Segment Start: SUPPLIED DATA
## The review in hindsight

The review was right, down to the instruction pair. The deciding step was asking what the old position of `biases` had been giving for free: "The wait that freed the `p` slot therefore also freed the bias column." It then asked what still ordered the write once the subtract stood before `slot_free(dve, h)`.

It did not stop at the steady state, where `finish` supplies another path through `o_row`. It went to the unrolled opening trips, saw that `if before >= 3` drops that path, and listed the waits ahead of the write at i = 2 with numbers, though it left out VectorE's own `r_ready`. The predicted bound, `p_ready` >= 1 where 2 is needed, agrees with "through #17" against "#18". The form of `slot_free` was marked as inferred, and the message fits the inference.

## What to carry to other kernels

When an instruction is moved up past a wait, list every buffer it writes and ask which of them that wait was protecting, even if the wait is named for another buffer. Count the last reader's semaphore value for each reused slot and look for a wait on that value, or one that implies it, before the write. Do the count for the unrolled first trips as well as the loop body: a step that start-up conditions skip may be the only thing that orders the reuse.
Segment End: SUPPLIED DATA
Repeat the entries exactly, leaving nothing out.

## The review in hindsight

The review was right, down to the instruction pair. The deciding step was asking what the old position of `biases` had been giving for free: "The wait that freed the `p` slot therefore also freed the bias column." It then asked what still ordered the write once the subtract stood before `slot_free(dve, h)`.

It did not stop at the steady state, where `finish` supplies another path through `o_row`. It went to the unrolled opening trips, saw that `if before >= 3` drops that path, and listed the waits ahead of the write at i = 2 with numbers, though it left out VectorE's own `r_ready`. The predicted bound, `p_ready` >= 1 where 2 is needed, agrees with "through #17" against "#18". The form of `slot_free` was marked as inferred, and the message fits the inference.

## What to carry to other kernels

When an instruction is moved up past a wait, list every buffer it writes and ask which of them that wait was protecting, even if the wait is named for another buffer. Count the last reader's semaphore value for each reused slot and look for a wait on that value, or one that implies it, before the write. Do the count for the unrolled first trips as well as the loop body: a step that start-up conditions skip may be the only thing that orders the reuse.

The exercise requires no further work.